Séminaire IRAA 2026 « Bâtir en terre crue à Nîmes (IV e s. av. n.è – III e s. ap. n.è). Marqueurs, fluidité et économie d’un système constructif » par Émilie Léal (INRAP)
Mercredi 28 janvier
16h30 – 18h30
Salle Reinach
86 rue Pasteur, Lyon 7 (4e ét.)
Séminaire coordonné par P. Péfau et H. Wurmser
Émilie Léal (Inrap, Archéologie des Sociétés Méditerranéennes UMR 5140)

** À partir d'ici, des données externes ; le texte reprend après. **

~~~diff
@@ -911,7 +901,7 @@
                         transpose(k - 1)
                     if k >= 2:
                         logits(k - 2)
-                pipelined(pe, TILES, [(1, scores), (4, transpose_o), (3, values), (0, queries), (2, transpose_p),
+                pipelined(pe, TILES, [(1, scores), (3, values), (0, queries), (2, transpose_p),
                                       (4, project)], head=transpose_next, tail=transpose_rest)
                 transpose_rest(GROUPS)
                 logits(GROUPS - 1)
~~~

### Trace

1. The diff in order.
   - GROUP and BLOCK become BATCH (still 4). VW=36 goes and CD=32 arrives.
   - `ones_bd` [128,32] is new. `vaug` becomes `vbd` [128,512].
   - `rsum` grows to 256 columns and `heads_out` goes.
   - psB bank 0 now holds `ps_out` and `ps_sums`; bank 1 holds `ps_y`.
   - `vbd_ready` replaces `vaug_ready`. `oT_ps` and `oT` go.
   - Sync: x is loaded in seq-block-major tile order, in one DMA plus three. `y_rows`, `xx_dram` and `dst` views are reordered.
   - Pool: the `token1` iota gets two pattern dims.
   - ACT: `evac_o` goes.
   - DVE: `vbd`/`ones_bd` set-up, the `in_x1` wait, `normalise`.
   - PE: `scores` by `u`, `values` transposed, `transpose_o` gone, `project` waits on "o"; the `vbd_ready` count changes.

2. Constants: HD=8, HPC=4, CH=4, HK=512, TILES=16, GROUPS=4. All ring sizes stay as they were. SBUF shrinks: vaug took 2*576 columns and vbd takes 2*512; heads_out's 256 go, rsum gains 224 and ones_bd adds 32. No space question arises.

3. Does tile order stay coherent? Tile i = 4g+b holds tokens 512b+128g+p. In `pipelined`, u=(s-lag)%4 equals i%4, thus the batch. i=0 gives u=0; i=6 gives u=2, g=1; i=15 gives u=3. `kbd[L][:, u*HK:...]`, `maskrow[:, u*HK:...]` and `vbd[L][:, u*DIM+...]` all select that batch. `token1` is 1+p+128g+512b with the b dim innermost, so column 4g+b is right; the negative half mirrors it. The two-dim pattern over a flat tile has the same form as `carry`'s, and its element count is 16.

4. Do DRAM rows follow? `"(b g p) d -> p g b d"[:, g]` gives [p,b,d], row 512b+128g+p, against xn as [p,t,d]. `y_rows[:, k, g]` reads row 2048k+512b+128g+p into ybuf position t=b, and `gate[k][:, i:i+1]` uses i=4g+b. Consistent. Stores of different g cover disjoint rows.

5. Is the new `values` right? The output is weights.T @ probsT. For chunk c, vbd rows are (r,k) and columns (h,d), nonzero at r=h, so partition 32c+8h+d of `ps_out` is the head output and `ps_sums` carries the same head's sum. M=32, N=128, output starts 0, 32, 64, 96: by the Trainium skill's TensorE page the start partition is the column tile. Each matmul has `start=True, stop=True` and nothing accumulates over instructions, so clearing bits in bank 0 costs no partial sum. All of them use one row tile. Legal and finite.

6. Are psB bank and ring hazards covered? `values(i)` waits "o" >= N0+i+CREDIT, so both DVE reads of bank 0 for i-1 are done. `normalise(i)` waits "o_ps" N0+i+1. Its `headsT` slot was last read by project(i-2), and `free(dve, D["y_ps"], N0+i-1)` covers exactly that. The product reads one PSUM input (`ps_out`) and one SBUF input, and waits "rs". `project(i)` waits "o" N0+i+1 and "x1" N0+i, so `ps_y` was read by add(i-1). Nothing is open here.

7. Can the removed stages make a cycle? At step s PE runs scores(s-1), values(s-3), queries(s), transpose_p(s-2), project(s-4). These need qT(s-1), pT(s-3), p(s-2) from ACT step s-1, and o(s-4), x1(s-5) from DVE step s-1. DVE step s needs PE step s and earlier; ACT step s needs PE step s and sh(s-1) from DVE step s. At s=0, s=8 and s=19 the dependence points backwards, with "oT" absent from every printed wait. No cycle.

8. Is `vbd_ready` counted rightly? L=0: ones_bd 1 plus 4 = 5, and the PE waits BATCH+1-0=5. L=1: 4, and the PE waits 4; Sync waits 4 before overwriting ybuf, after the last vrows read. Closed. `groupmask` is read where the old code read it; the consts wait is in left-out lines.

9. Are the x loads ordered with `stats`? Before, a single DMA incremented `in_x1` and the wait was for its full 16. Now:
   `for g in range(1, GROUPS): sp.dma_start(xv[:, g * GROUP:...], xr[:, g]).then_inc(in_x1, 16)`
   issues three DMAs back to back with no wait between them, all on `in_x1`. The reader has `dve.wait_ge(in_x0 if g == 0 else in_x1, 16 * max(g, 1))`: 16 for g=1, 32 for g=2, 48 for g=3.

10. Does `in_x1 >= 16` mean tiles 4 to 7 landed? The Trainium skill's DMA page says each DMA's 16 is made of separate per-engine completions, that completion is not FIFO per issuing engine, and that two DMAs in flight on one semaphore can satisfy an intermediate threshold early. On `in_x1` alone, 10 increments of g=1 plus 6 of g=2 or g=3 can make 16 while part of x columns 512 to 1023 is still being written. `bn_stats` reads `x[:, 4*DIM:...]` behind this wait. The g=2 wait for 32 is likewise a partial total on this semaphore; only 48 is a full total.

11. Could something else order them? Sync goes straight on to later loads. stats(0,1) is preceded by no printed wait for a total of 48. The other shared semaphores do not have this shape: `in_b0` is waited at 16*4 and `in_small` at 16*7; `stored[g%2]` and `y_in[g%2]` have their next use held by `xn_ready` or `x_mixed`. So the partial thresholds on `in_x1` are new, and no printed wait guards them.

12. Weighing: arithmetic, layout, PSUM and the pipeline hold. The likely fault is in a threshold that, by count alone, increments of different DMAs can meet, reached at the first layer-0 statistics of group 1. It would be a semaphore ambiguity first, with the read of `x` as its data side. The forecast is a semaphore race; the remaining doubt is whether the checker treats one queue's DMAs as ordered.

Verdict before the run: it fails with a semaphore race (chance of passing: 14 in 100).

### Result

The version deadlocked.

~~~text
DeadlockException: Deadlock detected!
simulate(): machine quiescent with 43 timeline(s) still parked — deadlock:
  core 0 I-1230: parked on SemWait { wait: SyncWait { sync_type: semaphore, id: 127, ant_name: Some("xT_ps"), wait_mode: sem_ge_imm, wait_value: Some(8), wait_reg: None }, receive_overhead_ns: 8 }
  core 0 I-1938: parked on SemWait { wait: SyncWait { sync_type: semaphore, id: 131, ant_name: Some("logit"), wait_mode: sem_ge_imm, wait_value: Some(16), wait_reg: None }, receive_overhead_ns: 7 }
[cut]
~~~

Nîmes est une agglomération protohistorique implantée dès le VI e s. av. n.è. sur les pentes méridionales du Mont Cavalier, sans forcément, pour cette époque ancienne, avoir été enclose dans un mur d’enceinte. Celui-ci ne semble être construit qu’à partir du IV e s. av. n.è. À partir de cet oppidum, la ville s’agrandit amplement vers la plaine et est à nouveau enclose à l’époque augustéenne. Le nouveau périmètre ainsi défini multiplie par quatre la superficie intra-muros toutefois pas urbanisée totalement, certains secteurs restant vierges de constructions. Le centre urbain de Nîmes a fait l’objet de plusieurs fouilles d’ampleur ces vingt dernières années, au cours desquelles des constructions en terre crue avaient pu être brièvement observées. La thématique de la terre crue n’a cependant été véritablement investie qu’assez récemment à l’aune de découvertes remarquables réalisées dans le cadre d’opérations préventives comme celles de la « rue Rouget de l’Isle » ou de « Cadereau-Jean-Jaurès » (dir. G. Vincent, Inrap). Ces deux quartiers, mêlant habitats et espaces économiques, sont entièrement construits en terre crue, avec la terre massive puis la brique crue comme techniques de construction (quasi) exclusive. Ils permettent d’en suivre les développements et variations techniques mais également de mettre en évidence les marqueurs topo- et stratigraphique qu’elle induit et d’en percevoir les modalités d’approvisionnement ou les procédures de recyclage, pour une période qui s’étend du IVe siècle av. n.è. au IIIe siècle ap. n.è.